La discrasia tra il risultato elettorale delle regionali e quello delle europee risulta uno smacco pesantissimo per il candidato di bandiera che ci ha messo energie ed economie per una candidatura su scala importante, ma che si è visto surclassare nelle preferenze da due assessori regionali che non erano nemmeno Fratelli della prima ora. E che, evidentemente, non hanno messo il loro. 

Il filone romano 
Non serve una memoria storica datata per ripescare le recenti cronache del partito che a marzo scorso si accingeva ad andare al congresso con una spaccatura profonda tra l’ala di Fabio Rampelli e quella di Arianna Meloni. Alla fine Fratelli d’Italia a Roma ha trovato un candidato unitario in extremis. A marzo Rampelli ritirò il candidato alla segreteria, Massimo Milani, sostenendo che: “Va ricostruita una comunità che in questi anni è stata dilaniata, i nemici sono fuori dal nostro partito, non dentro”. A fronte del ritiro della candidatura per Milani si è proceduto alla nomina a vice presidente dell’organizzazione nazionale del partito. 

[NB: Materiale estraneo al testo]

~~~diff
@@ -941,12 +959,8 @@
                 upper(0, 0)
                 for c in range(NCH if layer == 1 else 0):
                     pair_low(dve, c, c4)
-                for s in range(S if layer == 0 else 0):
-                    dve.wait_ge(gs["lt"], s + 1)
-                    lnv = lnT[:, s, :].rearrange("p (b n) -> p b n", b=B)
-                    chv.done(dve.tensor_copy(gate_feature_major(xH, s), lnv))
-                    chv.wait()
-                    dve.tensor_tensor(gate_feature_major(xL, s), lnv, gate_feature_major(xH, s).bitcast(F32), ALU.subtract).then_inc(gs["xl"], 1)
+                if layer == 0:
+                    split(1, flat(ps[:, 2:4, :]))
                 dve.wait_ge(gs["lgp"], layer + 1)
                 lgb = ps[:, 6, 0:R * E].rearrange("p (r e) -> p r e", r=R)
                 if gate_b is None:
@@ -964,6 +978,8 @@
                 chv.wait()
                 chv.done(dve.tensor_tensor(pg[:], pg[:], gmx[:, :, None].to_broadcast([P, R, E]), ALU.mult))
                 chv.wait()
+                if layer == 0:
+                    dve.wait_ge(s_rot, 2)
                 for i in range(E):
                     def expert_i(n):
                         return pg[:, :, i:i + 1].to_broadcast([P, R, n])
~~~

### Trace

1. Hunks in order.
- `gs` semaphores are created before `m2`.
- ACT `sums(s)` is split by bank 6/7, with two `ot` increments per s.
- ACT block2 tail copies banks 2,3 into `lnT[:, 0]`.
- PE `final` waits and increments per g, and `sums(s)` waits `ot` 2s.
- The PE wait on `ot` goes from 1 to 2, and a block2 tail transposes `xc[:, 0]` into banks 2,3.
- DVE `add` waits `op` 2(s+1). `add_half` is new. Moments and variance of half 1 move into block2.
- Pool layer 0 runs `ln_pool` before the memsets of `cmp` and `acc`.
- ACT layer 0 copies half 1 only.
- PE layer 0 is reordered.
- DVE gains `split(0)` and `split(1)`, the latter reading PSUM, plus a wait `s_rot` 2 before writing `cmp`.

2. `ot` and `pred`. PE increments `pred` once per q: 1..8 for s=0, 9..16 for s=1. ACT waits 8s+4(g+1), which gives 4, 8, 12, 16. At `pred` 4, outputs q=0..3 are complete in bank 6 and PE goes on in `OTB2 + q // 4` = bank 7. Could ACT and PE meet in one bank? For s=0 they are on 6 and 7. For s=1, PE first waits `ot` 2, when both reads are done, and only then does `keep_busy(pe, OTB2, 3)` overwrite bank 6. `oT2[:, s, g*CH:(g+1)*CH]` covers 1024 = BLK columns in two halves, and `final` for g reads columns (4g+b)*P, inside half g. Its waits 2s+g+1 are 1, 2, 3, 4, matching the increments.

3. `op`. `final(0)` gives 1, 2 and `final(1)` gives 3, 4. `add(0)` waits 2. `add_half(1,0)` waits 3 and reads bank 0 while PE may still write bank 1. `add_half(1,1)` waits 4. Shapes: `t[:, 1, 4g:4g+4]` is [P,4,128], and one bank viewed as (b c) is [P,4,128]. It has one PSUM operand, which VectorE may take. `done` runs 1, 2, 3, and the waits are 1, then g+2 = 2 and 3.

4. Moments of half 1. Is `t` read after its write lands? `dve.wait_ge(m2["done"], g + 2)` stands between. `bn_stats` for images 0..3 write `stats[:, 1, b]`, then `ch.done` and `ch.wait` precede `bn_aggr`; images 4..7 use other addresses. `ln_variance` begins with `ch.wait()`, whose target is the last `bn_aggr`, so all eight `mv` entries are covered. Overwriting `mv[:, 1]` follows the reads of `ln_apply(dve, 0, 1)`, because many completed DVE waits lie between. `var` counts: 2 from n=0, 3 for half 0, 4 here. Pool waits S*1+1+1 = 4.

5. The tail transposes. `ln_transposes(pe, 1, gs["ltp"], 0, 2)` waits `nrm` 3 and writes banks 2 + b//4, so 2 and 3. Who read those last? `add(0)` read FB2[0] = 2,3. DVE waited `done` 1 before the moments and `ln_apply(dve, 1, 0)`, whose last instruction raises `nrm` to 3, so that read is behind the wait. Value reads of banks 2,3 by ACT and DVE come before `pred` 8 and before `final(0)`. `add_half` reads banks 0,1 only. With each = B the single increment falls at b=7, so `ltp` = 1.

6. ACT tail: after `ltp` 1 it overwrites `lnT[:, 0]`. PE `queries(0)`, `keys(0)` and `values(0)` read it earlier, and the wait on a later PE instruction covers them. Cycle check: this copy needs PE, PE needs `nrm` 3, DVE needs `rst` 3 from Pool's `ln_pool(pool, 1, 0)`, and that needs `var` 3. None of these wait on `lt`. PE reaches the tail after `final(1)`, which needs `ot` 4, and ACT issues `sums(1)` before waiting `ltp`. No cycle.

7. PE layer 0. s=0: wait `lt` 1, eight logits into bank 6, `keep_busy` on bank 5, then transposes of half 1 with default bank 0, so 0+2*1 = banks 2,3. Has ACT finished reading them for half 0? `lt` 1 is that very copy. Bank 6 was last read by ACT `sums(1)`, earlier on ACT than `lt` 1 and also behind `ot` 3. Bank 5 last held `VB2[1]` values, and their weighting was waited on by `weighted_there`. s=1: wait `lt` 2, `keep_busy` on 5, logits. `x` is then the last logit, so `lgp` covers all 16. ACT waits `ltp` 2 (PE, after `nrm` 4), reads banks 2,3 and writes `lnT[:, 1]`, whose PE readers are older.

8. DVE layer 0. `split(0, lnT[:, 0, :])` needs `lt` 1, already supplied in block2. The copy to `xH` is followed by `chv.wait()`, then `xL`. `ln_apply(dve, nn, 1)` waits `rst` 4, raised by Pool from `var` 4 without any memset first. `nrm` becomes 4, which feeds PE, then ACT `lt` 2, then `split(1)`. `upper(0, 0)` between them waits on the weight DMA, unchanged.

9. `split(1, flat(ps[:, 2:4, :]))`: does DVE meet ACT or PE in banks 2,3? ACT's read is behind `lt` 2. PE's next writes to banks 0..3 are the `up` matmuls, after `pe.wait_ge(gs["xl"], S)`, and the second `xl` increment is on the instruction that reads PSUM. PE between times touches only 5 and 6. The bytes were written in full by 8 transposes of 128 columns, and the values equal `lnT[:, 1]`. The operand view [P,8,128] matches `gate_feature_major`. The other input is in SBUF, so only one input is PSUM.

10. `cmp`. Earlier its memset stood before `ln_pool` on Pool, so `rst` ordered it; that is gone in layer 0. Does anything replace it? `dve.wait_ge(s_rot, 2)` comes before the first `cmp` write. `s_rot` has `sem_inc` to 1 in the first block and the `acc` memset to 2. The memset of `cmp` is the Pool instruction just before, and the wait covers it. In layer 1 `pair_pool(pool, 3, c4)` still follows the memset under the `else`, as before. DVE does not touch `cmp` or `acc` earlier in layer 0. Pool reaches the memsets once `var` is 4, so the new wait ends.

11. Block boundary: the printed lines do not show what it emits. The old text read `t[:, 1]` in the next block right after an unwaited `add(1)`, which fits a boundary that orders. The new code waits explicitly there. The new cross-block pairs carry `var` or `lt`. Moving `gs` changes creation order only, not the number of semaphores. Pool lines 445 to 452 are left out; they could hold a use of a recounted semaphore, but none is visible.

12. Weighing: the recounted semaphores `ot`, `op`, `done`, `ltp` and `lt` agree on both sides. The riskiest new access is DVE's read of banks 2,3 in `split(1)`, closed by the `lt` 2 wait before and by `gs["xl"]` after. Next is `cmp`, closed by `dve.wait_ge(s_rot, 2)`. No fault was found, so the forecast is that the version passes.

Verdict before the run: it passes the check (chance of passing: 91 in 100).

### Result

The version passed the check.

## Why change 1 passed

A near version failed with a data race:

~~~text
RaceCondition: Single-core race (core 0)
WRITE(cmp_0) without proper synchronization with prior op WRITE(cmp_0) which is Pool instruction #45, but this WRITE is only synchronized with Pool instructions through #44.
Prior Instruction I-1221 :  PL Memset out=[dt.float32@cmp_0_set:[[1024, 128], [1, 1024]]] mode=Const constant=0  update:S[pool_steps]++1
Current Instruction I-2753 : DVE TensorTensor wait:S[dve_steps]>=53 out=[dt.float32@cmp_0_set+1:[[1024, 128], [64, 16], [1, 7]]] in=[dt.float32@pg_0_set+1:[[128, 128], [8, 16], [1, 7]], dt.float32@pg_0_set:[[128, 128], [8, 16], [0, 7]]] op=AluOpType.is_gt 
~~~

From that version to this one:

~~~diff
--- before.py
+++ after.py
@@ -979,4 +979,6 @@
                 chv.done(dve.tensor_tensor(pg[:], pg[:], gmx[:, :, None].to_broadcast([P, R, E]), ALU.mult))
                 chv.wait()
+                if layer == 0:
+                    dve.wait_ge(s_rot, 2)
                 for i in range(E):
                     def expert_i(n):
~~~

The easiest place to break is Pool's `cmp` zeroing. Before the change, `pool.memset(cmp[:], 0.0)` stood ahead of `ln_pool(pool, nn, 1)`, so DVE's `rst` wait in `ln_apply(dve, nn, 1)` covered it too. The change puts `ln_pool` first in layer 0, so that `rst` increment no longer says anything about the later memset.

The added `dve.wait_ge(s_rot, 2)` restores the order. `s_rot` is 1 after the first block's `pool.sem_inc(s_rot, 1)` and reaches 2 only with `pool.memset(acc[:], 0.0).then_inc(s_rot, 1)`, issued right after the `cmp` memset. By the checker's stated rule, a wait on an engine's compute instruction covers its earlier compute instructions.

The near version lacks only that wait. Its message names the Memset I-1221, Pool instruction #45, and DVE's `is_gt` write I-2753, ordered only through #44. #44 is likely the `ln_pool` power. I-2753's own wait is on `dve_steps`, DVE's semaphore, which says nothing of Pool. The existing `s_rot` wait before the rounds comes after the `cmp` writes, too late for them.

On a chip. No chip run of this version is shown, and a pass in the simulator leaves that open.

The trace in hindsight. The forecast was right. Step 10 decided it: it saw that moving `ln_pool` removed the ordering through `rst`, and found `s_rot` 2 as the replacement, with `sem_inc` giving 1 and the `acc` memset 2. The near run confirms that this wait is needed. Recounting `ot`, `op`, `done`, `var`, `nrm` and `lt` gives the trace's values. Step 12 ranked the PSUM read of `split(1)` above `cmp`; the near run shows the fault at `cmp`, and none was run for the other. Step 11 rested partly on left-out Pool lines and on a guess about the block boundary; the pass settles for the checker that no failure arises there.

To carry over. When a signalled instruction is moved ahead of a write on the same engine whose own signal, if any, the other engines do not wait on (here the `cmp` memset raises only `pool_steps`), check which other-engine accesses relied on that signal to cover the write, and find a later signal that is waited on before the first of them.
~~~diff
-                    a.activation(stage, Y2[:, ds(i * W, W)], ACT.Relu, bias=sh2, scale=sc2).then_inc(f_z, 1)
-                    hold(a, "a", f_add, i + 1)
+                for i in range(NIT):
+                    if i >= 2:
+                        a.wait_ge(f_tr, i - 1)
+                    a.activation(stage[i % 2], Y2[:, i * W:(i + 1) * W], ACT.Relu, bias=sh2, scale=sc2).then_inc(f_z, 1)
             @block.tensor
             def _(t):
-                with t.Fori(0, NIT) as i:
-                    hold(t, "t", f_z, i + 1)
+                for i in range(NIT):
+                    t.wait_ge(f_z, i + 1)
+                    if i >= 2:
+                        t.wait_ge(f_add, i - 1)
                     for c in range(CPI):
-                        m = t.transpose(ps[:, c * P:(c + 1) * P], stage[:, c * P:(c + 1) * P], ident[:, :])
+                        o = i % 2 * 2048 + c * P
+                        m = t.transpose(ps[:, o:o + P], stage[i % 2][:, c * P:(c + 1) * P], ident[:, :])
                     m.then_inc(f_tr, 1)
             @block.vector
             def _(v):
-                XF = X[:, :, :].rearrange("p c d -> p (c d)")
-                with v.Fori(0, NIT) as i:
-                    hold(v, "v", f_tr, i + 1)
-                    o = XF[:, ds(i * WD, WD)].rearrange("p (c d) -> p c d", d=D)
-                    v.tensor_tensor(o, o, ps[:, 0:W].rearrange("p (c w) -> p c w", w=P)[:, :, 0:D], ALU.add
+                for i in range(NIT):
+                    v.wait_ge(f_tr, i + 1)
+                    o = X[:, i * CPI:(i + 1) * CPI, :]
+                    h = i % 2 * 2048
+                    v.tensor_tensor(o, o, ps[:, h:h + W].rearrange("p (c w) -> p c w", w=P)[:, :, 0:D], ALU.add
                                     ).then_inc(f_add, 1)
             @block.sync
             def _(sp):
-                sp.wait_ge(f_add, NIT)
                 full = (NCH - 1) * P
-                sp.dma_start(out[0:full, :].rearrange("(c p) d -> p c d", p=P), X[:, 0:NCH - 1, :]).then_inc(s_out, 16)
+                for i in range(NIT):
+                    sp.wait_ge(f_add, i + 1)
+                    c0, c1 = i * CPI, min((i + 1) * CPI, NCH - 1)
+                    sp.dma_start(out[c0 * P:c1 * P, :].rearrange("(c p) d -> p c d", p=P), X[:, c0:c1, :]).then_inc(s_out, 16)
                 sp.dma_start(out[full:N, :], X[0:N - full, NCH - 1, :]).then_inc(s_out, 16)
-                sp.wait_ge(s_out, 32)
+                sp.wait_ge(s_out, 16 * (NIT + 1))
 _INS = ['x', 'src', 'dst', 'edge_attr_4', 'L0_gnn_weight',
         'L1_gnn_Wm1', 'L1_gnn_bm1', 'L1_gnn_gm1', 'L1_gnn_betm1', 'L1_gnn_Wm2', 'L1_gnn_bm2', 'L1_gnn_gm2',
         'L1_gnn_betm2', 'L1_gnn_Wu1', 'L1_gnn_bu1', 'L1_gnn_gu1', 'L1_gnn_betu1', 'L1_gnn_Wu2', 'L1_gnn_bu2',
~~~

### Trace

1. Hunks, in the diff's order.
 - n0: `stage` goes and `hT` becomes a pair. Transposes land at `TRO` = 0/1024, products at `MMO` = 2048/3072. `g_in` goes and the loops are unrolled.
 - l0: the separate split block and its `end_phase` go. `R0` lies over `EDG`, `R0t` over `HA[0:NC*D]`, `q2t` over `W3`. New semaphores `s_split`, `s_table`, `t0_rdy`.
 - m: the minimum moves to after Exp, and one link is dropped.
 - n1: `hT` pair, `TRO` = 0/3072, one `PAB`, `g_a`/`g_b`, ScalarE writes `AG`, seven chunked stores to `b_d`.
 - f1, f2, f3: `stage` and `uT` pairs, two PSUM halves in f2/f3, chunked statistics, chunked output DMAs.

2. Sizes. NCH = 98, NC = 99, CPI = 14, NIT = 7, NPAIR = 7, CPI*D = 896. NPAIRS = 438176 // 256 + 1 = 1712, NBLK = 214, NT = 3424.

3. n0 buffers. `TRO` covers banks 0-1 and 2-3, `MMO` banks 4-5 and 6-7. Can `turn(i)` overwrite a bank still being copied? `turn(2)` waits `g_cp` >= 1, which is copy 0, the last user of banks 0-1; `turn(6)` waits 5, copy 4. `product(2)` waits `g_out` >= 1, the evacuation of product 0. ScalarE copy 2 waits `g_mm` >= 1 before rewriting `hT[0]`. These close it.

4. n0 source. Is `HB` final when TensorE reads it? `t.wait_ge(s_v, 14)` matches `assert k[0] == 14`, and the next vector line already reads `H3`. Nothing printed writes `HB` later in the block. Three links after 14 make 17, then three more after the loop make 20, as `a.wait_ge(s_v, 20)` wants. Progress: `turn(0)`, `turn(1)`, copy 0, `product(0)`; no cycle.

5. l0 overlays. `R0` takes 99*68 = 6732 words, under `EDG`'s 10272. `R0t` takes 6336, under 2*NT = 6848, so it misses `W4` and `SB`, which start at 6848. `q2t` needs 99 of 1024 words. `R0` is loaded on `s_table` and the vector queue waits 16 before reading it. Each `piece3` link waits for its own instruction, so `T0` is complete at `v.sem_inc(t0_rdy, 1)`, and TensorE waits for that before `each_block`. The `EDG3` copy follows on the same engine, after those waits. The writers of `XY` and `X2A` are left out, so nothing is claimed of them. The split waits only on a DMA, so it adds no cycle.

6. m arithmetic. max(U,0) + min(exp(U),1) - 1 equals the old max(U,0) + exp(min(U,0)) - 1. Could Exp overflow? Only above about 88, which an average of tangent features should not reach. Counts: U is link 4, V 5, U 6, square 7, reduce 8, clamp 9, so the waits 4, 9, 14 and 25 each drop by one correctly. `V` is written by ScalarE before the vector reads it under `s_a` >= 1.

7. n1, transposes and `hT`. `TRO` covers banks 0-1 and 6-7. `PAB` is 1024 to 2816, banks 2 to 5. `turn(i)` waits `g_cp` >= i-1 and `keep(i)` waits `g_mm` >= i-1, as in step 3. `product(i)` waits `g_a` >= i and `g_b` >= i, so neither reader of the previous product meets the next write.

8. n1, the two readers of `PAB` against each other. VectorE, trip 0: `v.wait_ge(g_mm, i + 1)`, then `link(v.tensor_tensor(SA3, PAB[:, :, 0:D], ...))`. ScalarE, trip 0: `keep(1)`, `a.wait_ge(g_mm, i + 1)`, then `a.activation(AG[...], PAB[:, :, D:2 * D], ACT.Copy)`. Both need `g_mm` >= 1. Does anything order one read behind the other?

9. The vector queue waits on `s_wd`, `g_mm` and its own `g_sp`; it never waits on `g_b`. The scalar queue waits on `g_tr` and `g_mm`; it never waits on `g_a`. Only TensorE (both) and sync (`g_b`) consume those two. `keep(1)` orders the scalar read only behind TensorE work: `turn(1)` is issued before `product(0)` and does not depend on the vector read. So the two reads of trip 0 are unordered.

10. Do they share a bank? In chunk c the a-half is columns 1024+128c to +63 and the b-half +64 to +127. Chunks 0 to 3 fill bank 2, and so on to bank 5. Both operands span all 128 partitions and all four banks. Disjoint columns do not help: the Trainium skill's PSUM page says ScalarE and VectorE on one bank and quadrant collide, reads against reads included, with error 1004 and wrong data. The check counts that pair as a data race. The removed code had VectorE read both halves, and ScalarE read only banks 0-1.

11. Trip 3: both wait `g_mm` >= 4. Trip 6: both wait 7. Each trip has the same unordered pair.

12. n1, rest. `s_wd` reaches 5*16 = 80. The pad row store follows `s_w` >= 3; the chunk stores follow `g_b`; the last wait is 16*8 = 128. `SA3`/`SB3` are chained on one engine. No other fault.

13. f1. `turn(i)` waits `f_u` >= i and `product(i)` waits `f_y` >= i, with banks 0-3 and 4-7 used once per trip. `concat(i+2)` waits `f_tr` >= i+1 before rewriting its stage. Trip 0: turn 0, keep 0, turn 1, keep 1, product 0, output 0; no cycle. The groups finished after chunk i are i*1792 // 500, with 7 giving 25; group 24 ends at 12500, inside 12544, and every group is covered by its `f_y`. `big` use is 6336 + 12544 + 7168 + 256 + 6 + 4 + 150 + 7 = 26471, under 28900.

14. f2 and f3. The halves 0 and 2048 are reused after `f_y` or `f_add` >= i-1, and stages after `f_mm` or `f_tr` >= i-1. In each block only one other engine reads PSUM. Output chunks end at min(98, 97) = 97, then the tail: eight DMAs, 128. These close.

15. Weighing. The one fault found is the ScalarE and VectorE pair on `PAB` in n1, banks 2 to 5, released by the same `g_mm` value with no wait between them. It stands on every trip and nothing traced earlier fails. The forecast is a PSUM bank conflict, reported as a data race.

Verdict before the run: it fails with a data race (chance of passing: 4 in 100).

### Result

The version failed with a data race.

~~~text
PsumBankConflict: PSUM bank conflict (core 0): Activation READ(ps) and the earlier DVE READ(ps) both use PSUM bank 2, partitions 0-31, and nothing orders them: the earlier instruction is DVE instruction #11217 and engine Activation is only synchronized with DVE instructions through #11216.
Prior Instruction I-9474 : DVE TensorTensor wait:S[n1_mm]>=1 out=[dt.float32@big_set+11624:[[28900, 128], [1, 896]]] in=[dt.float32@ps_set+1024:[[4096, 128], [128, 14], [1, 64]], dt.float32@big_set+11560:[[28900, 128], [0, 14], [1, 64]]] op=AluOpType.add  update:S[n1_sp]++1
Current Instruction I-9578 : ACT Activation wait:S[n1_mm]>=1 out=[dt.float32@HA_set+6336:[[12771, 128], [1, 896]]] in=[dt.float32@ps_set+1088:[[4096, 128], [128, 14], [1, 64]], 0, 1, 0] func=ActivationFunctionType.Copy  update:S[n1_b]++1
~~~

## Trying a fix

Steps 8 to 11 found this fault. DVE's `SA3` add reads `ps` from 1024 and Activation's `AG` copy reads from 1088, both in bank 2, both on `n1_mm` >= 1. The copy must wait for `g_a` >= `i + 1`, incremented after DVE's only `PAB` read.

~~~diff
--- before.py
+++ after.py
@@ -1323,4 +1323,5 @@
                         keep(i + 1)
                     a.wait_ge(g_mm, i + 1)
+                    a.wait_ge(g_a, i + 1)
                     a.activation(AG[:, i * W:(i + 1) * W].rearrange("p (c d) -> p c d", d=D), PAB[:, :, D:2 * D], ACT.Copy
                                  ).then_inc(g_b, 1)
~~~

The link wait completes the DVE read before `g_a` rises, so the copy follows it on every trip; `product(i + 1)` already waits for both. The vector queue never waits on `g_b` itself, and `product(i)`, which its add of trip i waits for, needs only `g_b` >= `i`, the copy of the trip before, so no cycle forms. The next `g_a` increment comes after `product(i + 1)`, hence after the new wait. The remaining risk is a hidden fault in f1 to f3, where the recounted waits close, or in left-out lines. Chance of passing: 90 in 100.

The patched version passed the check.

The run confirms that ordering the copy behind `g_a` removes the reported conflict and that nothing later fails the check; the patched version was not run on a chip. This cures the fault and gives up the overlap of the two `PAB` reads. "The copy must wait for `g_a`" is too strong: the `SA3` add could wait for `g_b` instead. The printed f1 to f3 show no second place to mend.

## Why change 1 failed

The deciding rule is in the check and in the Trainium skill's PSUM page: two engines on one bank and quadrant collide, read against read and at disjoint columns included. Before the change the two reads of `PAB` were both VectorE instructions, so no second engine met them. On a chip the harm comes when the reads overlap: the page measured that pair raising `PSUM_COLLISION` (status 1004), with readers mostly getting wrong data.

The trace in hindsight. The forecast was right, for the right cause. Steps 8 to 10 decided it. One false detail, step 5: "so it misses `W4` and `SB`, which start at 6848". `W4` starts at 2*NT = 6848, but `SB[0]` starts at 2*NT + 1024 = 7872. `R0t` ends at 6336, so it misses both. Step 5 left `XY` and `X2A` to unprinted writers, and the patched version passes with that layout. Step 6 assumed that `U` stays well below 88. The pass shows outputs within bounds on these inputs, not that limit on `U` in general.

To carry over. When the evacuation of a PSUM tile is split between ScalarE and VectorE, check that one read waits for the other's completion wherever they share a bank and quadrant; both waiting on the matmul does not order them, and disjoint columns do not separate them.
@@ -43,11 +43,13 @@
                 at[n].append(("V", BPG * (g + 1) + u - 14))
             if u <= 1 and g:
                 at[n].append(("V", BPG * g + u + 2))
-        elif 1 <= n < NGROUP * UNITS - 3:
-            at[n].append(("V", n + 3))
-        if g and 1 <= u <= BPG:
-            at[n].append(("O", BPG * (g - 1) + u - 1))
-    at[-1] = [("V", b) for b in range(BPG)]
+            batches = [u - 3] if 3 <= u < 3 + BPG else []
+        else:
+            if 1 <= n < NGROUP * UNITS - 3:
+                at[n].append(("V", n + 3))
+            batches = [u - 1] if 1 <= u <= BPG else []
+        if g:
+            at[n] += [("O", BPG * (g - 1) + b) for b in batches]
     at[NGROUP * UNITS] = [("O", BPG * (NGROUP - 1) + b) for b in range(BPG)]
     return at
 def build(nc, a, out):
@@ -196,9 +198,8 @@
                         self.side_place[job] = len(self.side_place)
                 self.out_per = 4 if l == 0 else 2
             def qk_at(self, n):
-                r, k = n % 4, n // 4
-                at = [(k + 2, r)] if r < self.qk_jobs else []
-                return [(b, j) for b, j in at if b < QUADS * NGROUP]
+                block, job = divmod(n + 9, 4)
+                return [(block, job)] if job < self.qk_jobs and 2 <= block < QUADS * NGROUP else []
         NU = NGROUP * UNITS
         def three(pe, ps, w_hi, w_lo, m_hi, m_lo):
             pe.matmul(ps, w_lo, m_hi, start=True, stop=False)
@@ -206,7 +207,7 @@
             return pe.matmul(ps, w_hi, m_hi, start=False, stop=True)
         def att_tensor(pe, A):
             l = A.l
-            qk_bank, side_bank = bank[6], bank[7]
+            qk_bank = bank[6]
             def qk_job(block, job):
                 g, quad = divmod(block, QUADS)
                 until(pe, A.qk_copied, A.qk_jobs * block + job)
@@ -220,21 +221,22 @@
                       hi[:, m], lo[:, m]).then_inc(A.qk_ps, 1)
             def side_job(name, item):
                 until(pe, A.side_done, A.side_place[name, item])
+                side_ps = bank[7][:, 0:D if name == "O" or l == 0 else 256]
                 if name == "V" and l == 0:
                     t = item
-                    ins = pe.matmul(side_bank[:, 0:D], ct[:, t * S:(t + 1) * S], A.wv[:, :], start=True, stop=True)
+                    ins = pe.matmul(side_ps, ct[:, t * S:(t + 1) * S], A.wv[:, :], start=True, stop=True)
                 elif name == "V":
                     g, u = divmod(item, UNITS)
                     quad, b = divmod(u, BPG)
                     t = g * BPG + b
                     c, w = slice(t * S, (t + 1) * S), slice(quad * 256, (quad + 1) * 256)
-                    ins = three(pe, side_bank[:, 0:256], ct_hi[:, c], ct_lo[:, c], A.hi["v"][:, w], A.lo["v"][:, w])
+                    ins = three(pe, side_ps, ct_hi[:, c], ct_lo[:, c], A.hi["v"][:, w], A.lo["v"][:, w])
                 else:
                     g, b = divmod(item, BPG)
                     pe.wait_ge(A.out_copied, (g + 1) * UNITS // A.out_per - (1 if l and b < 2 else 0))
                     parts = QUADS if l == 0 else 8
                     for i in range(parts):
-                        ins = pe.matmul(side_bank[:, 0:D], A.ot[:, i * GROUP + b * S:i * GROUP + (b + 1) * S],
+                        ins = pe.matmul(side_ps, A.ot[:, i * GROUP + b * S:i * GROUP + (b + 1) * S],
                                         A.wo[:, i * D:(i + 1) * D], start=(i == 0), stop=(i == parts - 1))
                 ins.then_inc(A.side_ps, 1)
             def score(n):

Ma è chiaro che quando i risultati si fanno magri, le correnti avverse riprendono forza. E lo scarico sta deflagrando qui in Abruzzo con le micce in terra chietina e la polveriera nella terra marsicana. Pescara, poi, meriterà una riflessione a parte. 
  
Il silenzio eloquente di Liris 
Nel clamore di casa nostra spicca un “elegante silenzio”. Quello del senatore aquilano Guido Liris che secondo molti osservatori, sembra si stia facendo apprezzare a Roma nel suo lavoro parlamentare in maniera trasversale. Liris, studia, si applica. Liris a Roma piace e in Abruzzo tace. E si sa, il silenzio, è una componente della musica come nella politica assai più fondamentale. Il silenzio è più sottile, nascosto tra le pieghe delle pagine. Come la punteggiatura, è spesso ignorato. Ma è grazie a esso che il testo acquista davvero il suo senso.